■ Source data:
============
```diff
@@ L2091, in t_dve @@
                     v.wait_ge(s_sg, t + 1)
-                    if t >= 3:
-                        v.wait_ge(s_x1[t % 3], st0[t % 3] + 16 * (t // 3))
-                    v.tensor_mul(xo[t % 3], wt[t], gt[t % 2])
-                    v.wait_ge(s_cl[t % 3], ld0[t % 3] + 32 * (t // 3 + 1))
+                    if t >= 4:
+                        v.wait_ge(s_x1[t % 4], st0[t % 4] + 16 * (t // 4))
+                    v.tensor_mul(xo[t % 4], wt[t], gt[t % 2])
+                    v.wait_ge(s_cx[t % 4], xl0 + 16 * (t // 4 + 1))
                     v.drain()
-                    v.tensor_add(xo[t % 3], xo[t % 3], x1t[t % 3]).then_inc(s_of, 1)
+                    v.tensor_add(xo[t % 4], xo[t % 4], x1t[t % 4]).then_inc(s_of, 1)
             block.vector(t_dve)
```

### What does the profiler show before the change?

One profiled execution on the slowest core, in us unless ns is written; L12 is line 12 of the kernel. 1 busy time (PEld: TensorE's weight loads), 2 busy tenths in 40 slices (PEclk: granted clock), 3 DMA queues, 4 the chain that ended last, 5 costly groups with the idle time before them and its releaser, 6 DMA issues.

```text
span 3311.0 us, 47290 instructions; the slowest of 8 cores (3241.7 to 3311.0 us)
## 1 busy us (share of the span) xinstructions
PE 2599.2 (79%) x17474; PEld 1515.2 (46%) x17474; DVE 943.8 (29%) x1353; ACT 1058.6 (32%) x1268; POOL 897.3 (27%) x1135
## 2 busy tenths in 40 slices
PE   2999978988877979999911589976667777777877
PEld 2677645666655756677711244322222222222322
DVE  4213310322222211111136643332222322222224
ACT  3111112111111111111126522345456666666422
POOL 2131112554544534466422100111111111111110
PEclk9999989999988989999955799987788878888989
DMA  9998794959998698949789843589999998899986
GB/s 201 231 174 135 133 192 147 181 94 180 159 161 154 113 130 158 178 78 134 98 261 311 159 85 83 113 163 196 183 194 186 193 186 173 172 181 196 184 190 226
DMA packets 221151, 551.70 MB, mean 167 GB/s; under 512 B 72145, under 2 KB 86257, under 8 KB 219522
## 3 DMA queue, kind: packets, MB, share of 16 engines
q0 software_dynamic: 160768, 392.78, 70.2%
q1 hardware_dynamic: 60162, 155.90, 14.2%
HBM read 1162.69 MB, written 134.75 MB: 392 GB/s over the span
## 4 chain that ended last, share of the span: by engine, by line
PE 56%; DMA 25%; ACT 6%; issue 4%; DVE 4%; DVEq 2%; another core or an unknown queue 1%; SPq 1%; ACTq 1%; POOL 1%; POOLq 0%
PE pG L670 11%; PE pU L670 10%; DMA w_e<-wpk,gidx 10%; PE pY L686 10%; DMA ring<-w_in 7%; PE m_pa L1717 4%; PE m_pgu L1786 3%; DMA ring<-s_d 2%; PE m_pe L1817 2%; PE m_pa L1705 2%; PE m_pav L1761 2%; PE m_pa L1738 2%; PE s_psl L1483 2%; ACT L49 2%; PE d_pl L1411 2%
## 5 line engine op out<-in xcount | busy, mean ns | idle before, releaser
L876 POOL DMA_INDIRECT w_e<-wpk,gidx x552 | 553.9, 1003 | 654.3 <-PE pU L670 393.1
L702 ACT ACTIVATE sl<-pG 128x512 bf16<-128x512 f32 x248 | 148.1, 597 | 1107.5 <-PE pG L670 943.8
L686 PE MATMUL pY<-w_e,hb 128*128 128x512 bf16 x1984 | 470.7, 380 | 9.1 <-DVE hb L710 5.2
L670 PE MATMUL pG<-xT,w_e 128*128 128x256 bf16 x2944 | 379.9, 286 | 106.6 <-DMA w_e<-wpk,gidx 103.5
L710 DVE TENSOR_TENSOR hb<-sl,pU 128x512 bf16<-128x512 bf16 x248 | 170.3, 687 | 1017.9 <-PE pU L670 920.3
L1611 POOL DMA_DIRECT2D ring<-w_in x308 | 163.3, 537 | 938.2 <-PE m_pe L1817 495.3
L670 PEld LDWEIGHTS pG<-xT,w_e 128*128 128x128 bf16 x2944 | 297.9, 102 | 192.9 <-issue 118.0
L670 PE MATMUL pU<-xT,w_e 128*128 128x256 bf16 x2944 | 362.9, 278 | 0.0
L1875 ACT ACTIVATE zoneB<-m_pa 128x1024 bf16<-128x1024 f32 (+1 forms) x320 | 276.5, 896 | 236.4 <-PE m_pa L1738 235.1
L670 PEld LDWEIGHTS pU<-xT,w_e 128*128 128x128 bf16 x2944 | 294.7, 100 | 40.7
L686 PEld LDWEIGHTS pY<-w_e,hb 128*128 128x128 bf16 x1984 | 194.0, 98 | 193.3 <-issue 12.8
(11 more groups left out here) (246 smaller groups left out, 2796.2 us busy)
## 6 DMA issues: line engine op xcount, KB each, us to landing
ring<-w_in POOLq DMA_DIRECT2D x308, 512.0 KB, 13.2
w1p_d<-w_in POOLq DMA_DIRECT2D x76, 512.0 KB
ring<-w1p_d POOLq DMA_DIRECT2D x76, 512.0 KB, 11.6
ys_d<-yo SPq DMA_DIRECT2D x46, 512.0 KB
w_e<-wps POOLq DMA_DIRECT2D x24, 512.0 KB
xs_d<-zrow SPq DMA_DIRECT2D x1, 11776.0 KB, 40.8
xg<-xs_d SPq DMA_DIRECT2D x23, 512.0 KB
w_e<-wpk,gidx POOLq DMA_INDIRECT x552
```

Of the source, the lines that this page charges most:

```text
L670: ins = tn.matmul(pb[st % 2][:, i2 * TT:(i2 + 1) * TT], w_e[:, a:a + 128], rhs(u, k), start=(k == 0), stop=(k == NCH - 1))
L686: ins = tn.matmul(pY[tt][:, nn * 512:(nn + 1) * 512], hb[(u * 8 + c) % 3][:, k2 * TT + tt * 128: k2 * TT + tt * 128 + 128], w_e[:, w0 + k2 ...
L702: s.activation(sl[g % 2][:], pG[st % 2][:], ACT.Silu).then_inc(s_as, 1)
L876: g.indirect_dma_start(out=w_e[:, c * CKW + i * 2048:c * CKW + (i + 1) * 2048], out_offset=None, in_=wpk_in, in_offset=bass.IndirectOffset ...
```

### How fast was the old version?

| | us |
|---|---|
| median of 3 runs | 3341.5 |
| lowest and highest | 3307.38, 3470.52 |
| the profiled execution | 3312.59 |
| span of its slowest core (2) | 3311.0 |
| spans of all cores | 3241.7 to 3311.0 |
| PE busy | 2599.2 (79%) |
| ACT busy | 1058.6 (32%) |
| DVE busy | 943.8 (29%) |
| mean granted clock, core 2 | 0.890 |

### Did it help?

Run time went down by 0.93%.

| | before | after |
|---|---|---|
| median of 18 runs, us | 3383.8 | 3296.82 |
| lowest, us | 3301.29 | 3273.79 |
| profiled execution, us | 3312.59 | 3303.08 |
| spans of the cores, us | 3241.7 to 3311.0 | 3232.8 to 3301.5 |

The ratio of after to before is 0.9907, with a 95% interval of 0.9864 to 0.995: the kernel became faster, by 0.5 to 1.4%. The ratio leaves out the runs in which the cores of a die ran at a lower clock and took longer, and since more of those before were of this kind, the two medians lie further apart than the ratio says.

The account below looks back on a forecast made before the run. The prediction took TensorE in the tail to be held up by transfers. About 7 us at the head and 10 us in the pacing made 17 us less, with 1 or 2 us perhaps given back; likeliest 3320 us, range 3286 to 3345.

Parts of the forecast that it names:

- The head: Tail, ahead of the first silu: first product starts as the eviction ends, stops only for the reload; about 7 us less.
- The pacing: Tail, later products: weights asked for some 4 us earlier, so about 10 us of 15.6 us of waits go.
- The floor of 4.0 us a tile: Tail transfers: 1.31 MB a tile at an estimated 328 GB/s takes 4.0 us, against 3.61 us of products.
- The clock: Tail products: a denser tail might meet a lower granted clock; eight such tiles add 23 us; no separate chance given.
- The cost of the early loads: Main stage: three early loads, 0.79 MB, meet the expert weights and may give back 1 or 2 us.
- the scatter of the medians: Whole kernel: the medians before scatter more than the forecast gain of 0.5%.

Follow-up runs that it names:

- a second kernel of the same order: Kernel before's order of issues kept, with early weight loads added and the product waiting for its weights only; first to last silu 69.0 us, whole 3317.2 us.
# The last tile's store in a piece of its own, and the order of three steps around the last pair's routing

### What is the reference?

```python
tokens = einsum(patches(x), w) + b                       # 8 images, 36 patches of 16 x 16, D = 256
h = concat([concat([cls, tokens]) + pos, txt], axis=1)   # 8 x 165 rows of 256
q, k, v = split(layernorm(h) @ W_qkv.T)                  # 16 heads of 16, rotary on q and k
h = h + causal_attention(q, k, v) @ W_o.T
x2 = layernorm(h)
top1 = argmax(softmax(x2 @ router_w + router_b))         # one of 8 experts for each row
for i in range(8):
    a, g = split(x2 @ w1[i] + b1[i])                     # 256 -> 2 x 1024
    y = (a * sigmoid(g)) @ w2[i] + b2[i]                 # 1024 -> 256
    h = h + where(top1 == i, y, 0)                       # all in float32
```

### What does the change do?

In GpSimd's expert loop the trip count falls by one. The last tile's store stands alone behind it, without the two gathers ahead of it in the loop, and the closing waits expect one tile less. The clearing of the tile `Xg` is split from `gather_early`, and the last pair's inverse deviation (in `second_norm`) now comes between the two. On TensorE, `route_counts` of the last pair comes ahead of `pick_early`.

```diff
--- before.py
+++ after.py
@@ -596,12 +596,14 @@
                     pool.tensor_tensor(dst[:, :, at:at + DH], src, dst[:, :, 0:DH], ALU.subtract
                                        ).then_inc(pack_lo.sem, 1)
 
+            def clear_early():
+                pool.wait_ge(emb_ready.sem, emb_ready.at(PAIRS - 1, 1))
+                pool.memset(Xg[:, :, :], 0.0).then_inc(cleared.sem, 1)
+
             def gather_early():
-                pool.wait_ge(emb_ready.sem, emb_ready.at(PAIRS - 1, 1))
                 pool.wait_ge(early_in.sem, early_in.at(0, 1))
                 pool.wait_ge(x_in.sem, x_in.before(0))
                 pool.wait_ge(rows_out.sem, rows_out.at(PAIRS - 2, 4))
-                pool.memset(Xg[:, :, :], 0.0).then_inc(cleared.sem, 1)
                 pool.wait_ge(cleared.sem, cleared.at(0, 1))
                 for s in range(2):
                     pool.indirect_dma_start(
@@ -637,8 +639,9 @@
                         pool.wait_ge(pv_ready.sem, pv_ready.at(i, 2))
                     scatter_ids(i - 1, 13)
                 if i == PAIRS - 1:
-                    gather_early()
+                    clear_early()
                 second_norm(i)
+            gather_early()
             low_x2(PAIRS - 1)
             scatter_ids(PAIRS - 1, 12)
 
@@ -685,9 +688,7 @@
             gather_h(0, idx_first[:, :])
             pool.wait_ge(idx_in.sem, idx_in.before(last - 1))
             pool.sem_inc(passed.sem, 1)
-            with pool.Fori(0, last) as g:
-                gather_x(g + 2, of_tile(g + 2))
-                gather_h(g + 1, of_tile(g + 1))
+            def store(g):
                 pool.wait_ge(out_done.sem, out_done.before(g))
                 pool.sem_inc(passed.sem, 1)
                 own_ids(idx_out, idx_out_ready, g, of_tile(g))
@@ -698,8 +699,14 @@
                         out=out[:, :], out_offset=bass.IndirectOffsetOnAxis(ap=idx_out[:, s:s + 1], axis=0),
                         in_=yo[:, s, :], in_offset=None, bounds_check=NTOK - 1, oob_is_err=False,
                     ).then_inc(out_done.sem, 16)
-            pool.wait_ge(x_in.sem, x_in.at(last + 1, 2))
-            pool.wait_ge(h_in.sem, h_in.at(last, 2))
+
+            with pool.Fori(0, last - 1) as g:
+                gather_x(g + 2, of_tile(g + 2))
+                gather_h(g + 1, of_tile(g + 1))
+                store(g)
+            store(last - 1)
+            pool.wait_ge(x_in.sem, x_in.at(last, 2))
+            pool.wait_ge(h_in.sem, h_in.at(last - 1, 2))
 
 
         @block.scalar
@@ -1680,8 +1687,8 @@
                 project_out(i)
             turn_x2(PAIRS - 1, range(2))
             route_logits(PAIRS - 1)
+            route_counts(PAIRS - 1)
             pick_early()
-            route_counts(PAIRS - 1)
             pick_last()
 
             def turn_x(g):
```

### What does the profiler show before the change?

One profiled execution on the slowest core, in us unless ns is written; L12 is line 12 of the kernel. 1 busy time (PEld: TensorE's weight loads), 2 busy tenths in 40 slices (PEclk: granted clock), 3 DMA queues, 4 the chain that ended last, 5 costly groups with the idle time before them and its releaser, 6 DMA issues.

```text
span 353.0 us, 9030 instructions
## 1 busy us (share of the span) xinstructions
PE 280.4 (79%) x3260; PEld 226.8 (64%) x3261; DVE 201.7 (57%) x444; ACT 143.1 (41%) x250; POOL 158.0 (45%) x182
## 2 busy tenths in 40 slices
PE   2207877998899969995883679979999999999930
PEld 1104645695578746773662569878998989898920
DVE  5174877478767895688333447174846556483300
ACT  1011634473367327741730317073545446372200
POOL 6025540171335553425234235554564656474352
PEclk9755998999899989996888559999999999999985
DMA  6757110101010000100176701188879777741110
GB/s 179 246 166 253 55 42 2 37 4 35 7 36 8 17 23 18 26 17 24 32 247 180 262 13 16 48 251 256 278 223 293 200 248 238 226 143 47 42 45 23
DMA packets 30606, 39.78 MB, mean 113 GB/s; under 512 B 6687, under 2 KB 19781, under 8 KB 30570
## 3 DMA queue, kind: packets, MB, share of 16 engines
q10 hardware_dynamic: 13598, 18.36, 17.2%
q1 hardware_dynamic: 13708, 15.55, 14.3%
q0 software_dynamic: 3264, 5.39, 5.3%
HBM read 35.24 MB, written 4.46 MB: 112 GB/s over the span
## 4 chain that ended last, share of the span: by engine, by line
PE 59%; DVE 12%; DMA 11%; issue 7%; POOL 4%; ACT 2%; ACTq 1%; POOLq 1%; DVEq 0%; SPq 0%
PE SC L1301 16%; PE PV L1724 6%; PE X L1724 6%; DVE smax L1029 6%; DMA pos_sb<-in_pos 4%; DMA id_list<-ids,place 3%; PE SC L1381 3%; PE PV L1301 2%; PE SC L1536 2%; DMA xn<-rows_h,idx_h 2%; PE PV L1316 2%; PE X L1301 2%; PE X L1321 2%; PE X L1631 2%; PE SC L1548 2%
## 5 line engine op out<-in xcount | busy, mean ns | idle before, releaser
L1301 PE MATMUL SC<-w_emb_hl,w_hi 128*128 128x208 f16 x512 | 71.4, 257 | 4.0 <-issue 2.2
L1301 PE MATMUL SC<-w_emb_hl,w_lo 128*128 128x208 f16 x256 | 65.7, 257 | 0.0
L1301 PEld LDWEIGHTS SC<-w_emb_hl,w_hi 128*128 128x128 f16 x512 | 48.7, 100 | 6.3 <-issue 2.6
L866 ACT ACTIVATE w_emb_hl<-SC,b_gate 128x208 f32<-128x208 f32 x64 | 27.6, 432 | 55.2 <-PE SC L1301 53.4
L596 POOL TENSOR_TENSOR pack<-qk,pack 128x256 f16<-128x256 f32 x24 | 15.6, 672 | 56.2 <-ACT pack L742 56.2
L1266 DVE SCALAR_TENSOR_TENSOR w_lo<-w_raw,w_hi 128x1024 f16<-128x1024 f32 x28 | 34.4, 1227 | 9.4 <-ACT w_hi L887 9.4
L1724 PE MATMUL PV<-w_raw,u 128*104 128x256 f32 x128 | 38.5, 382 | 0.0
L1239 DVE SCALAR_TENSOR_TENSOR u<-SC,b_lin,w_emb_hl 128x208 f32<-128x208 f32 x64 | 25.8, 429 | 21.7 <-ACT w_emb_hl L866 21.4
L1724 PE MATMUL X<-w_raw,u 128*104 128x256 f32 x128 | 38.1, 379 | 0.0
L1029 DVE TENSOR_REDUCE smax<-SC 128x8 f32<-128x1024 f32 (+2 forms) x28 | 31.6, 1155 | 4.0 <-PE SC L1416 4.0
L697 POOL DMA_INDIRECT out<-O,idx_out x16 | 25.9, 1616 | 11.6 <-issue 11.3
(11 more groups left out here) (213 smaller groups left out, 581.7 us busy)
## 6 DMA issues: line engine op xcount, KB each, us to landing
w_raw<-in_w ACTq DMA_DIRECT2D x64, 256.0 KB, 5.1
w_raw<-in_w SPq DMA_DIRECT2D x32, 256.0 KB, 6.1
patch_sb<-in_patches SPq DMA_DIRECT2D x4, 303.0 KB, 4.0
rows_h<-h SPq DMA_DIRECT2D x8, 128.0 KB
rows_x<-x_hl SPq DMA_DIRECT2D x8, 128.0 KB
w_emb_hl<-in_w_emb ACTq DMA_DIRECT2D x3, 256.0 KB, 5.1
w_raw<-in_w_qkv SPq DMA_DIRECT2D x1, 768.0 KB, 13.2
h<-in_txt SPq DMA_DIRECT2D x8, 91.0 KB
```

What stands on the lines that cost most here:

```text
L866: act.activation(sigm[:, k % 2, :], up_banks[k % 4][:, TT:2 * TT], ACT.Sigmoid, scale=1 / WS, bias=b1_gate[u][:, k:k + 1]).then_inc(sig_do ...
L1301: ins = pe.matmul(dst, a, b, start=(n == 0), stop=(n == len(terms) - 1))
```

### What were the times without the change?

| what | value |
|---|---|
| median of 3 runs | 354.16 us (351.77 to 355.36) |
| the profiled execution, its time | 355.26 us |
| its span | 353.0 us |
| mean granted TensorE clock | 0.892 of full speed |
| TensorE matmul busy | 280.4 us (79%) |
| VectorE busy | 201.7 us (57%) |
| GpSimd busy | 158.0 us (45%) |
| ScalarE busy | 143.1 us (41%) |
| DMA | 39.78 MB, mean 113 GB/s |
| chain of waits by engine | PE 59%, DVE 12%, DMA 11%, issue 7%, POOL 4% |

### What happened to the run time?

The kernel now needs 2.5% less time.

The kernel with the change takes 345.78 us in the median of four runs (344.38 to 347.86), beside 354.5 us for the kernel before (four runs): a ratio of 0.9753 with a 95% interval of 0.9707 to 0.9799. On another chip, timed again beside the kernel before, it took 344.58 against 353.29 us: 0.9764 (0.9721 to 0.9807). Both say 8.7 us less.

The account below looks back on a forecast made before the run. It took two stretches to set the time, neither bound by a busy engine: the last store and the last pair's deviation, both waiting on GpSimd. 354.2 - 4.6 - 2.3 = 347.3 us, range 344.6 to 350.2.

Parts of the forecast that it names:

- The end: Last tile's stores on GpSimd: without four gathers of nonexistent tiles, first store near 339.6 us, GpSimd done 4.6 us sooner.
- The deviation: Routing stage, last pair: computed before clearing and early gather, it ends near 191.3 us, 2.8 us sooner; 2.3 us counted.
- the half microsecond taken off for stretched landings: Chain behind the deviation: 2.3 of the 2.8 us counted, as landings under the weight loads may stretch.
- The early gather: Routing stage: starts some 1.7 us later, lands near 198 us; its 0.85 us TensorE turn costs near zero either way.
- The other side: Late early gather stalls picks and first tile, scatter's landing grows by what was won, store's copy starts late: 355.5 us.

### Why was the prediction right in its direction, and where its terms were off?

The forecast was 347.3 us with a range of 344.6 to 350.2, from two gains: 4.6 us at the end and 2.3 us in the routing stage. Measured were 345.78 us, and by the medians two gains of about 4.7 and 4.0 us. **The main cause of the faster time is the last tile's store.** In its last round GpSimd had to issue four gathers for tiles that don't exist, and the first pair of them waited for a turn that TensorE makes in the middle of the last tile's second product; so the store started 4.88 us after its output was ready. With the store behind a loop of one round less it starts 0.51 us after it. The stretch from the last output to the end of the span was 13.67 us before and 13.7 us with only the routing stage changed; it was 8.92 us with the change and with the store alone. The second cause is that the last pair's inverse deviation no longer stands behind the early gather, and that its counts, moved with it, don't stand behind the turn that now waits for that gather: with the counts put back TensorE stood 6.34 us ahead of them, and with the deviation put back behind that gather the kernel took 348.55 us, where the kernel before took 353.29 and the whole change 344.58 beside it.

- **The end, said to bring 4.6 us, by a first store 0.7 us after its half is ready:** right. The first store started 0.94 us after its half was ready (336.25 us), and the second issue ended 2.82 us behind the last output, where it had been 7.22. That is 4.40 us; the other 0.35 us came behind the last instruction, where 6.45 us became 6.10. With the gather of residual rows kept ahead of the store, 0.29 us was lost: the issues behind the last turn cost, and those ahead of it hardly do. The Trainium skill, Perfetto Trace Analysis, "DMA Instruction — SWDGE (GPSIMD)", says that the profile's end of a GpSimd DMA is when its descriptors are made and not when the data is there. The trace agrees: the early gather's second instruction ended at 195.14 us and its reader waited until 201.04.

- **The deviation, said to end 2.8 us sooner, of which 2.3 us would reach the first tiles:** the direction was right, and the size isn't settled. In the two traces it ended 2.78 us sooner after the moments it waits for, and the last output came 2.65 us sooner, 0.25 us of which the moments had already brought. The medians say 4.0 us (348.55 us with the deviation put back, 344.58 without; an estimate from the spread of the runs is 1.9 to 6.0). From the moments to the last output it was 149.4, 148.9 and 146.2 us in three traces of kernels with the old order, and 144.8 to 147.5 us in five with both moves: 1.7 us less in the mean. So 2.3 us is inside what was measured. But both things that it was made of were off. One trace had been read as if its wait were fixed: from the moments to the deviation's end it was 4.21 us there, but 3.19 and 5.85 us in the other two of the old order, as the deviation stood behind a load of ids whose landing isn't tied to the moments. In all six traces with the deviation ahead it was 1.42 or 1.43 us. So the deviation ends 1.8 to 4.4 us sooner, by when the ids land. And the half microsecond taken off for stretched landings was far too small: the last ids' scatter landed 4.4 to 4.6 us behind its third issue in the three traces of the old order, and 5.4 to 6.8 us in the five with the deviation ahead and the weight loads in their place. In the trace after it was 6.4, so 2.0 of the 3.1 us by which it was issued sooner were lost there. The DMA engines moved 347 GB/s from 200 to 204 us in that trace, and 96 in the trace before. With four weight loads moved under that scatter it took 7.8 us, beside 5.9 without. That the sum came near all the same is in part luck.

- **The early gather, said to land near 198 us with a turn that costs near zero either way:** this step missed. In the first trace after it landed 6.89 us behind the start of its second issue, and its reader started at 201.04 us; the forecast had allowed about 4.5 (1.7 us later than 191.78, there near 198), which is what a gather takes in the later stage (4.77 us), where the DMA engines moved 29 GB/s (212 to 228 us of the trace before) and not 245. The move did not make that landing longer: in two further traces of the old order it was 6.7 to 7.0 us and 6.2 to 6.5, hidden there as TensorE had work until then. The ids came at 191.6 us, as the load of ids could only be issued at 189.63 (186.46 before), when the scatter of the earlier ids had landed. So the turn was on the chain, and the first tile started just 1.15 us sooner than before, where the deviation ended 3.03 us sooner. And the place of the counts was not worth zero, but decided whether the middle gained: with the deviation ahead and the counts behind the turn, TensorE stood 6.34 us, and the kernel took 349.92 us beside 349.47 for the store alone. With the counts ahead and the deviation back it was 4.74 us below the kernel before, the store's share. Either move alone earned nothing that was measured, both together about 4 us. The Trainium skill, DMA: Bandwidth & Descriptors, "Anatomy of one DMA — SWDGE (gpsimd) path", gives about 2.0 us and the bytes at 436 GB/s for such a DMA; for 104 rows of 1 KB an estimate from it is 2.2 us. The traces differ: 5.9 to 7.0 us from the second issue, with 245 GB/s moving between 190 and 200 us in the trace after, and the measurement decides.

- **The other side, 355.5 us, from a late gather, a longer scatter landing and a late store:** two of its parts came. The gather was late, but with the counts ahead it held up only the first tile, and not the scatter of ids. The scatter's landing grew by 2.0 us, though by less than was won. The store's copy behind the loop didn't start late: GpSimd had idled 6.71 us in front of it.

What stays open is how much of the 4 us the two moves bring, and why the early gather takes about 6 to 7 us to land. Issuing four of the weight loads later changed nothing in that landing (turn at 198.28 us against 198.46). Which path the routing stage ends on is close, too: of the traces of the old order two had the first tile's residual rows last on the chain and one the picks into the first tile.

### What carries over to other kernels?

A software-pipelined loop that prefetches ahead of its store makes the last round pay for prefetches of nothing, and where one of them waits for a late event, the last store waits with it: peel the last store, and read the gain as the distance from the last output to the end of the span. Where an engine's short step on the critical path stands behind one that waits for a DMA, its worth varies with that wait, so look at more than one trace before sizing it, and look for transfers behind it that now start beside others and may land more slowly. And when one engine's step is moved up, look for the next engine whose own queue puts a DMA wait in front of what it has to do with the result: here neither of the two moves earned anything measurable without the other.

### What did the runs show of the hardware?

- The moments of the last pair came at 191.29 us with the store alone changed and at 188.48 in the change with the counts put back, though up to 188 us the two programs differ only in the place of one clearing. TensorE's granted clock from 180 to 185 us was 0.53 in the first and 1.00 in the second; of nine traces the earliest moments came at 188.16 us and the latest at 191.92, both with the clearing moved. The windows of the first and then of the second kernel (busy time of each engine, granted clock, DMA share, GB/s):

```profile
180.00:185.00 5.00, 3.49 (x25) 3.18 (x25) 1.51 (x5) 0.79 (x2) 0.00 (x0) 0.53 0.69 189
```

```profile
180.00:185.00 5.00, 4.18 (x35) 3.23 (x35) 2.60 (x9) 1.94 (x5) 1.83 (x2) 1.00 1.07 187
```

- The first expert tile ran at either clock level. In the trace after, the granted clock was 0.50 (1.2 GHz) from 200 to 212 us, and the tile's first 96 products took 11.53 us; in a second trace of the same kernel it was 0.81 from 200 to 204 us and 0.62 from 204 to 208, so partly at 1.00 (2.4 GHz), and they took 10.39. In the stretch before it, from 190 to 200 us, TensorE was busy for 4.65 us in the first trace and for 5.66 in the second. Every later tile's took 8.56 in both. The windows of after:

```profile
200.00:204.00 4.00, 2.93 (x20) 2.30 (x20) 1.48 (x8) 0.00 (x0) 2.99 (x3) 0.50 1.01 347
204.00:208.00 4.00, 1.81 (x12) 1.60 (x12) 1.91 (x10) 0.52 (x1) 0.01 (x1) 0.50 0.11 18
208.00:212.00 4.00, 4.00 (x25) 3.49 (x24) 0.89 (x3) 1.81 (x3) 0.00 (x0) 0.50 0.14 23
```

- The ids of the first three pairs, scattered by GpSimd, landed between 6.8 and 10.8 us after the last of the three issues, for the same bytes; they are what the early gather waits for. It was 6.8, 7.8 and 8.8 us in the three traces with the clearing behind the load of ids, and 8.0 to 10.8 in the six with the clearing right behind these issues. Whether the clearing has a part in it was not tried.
============
■ Assigned task: Which lines of the data include "tokens"? Copy each of them.

■ Answer to this task:
tokens = einsum(patches(x), w) + b                       # 8 images, 36 patches of 16 x 16, D = 256
h = concat([concat([cls, tokens]) + pos, txt], axis=1)   # 8 x 165 rows of 256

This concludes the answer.